En mars 2021, Maung Saungkha a disparu. Sans prévenir. Je le connaissais depuis plusieurs années, c’était un activiste important en Birmanie, un poète remarqué, très critique d’Aung San Suu Kyi. Quand les militaires ont pris le pouvoir, en février 2021, il était évidemment dans la rue, perché sur une chaise ou le toit d’un camion, galvanisant les foules. On s’appelait régulièrement. J’entendais derrière lui les cris, le bruit furieux des poêles, des casseroles martelées chaque soir à 20 heures par les habitants de Rangoun pour signifier leur rejet de la junte. Et puis plus rien. Un silence inquiétant, long de plusieurs semaines. Je ne savais pas encore qu’il était en train de rejoindre discrètement l’État karen et d’y constituer son armée.
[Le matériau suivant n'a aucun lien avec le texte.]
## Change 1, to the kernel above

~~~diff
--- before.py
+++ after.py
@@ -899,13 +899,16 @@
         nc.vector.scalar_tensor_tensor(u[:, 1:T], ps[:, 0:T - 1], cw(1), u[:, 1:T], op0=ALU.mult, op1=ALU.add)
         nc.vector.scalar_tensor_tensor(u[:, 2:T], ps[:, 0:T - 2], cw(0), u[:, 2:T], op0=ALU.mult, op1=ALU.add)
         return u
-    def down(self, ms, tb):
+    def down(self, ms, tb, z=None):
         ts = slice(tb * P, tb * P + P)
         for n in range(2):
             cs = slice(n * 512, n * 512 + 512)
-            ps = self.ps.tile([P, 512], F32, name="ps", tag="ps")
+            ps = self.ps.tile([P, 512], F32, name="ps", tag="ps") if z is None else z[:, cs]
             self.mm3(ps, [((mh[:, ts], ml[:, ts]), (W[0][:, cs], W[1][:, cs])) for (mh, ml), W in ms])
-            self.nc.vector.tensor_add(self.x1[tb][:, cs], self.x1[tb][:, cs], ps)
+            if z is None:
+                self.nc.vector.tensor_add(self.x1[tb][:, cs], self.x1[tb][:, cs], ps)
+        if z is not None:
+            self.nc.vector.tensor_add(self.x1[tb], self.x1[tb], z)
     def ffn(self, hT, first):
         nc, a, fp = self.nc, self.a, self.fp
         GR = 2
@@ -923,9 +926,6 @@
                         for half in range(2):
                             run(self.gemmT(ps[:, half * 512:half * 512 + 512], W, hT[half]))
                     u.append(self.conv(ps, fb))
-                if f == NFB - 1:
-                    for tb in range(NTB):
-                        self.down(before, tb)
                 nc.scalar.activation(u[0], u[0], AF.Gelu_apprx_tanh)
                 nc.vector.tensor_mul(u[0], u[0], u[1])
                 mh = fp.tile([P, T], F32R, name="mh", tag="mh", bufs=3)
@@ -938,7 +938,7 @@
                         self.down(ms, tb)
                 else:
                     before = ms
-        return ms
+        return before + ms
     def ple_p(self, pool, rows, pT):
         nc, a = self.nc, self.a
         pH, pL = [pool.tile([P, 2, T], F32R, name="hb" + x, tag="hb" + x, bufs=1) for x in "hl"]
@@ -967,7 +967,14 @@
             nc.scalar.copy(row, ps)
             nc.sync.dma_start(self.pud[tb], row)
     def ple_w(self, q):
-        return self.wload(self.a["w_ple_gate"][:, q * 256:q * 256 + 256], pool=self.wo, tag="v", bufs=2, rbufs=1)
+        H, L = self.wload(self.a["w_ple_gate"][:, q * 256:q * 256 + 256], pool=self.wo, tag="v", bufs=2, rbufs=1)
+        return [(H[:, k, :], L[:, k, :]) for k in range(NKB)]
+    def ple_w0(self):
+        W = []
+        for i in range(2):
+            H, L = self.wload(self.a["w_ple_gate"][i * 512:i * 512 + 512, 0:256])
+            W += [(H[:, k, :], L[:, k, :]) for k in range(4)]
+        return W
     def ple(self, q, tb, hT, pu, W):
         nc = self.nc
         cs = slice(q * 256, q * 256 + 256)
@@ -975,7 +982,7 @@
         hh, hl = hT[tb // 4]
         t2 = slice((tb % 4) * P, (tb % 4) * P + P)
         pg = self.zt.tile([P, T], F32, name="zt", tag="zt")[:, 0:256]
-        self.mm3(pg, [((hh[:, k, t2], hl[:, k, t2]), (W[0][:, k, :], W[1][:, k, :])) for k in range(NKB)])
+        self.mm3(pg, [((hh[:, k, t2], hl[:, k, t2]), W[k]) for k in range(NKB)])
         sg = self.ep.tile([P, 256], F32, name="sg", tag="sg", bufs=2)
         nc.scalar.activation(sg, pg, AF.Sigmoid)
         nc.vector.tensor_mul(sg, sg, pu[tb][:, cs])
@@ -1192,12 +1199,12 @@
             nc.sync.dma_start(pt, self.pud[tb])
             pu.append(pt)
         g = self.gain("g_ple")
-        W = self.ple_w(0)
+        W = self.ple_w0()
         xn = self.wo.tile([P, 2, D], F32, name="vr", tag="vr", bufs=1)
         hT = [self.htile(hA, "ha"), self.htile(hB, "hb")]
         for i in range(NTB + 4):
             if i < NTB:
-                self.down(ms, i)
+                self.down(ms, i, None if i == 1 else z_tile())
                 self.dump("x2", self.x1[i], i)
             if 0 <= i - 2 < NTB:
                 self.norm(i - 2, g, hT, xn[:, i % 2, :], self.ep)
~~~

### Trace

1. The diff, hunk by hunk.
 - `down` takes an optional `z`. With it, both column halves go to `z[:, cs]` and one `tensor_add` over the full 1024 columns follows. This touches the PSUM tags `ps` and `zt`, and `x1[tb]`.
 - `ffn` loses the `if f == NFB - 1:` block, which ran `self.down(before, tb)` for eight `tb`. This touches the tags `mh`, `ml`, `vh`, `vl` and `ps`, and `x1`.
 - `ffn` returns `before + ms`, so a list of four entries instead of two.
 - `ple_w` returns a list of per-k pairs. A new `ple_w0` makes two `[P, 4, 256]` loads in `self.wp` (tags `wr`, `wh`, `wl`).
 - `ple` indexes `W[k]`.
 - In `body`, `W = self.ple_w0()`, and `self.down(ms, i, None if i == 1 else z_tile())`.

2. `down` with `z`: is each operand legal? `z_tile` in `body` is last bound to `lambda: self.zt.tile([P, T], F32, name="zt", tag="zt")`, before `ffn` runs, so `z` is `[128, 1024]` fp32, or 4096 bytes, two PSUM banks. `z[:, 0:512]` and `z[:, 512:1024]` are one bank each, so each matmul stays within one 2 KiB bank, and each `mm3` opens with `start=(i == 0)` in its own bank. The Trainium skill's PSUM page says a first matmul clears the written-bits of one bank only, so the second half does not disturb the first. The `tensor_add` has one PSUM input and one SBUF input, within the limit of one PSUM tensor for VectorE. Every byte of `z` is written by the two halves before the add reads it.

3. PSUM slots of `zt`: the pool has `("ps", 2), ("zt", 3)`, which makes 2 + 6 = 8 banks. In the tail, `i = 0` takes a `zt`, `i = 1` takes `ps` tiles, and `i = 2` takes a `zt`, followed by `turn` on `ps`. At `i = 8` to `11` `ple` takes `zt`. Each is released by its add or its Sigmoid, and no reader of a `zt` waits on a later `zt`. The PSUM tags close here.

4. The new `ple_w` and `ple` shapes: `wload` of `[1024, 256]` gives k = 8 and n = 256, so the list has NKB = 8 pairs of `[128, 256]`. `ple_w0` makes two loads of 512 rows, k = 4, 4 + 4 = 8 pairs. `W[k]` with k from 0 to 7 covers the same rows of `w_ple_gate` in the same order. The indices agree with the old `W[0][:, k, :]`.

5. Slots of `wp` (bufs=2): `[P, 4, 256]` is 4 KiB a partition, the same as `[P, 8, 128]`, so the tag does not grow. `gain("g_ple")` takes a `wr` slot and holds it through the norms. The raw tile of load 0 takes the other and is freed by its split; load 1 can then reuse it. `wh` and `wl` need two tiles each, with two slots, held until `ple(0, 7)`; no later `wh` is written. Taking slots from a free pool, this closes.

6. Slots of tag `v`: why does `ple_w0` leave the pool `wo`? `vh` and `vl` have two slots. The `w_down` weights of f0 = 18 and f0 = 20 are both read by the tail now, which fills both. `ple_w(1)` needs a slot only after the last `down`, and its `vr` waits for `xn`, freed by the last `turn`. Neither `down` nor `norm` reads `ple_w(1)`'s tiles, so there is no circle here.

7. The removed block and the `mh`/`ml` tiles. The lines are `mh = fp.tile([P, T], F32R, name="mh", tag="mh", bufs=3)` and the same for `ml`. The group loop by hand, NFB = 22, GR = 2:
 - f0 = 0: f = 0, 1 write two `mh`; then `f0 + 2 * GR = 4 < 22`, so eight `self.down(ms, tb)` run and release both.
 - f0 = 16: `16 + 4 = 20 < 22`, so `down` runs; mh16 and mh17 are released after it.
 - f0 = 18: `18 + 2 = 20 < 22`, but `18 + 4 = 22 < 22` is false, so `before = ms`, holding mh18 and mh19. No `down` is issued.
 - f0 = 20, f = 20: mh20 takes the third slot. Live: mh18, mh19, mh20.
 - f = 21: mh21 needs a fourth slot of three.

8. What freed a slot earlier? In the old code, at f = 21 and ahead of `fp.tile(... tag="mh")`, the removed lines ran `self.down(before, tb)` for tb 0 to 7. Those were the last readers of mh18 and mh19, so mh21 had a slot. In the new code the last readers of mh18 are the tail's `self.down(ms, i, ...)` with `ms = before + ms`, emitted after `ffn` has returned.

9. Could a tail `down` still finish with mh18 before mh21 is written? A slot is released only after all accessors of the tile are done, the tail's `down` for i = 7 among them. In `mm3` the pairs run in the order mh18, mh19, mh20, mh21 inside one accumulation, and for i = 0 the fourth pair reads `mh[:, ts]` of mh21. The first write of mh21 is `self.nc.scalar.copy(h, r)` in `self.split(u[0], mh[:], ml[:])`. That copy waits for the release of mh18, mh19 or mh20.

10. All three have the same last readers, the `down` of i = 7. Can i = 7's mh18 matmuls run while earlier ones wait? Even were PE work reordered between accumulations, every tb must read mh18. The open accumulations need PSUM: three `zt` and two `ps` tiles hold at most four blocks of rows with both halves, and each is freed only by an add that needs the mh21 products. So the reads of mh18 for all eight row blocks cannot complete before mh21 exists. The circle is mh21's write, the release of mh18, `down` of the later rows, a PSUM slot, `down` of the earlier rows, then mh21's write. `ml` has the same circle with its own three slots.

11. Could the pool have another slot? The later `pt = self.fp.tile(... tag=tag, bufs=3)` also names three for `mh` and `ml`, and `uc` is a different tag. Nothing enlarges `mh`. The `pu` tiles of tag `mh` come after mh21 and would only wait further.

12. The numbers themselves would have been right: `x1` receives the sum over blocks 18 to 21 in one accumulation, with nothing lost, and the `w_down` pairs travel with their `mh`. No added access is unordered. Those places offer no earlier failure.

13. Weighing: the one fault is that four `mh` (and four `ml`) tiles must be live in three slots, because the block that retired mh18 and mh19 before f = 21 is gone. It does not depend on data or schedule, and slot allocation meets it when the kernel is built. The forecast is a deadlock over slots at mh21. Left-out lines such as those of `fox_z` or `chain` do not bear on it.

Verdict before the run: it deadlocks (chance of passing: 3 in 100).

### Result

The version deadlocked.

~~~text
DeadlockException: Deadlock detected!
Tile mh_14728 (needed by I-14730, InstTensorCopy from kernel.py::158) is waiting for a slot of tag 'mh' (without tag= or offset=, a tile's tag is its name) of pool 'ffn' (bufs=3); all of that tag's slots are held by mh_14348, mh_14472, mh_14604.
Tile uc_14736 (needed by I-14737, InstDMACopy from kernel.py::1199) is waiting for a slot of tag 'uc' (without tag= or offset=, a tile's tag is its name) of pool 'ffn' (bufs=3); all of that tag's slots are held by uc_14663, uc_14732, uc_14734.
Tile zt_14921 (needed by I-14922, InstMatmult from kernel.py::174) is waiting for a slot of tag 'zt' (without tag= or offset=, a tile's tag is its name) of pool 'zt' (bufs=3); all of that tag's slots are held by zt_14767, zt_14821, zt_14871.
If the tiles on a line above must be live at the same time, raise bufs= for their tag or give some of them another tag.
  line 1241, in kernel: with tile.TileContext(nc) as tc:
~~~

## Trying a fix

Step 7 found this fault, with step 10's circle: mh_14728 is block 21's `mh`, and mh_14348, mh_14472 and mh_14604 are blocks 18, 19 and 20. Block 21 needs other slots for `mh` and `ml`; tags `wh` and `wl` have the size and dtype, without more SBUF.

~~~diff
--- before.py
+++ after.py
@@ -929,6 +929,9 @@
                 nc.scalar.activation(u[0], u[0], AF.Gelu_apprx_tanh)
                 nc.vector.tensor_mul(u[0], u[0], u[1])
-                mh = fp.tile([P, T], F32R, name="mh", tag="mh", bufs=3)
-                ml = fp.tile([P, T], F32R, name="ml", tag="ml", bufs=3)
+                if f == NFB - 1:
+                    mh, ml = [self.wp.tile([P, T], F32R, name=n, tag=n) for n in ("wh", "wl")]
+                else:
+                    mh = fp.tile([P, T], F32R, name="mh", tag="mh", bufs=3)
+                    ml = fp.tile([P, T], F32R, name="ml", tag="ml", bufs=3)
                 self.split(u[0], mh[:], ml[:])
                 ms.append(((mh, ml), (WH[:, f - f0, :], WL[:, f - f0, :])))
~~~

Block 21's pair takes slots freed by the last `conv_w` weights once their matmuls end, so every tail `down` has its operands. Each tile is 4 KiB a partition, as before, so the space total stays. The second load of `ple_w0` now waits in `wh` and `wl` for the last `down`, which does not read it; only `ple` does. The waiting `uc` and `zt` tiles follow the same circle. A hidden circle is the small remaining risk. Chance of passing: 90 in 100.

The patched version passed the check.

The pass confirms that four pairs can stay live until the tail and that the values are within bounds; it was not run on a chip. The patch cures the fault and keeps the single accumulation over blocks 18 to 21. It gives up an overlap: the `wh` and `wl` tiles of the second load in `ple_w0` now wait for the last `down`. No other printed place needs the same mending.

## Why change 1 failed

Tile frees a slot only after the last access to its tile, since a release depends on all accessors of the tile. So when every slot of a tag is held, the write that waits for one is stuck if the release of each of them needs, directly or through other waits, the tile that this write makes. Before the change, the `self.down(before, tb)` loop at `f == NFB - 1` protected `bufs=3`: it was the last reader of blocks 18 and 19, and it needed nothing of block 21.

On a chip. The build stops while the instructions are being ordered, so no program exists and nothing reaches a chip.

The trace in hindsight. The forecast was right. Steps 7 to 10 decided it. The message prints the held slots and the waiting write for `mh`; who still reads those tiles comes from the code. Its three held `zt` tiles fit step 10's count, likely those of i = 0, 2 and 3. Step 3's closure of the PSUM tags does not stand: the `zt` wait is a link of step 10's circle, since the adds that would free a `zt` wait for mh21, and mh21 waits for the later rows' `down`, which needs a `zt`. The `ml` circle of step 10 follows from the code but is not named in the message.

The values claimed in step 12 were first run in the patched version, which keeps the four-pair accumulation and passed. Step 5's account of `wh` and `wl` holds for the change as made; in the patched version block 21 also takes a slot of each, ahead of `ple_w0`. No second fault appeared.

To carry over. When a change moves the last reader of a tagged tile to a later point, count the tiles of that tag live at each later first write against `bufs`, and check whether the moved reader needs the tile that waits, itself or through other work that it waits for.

Quand je le retrouve, trois ans plus tard, en pleine jungle, après avoir traversé illégalement la frontière séparant la Thaïlande et la Birmanie, c’est un autre homme. Moins insouciant, plus dur, rongé par la mélancolie. Mais généreux. Accompagné du photographe birman Ta Mwe, je passe une semaine en sa compagnie et celle de ses hommes, alors que se déroule, à quelques kilomètres, une violente bataille pour la ville de Hpapun et ses environs – nous serons témoins, au détour d’une route, d’un bombardement aérien.
L’accès que nous avons obtenu est rare. Une immersion dans l’intimité d’un chef de guerre, une espèce qui, d’ordinaire, n’aime pas les journalistes, cultive la distance et le secret. Le poète Maung Saungkha fait figure d’exception.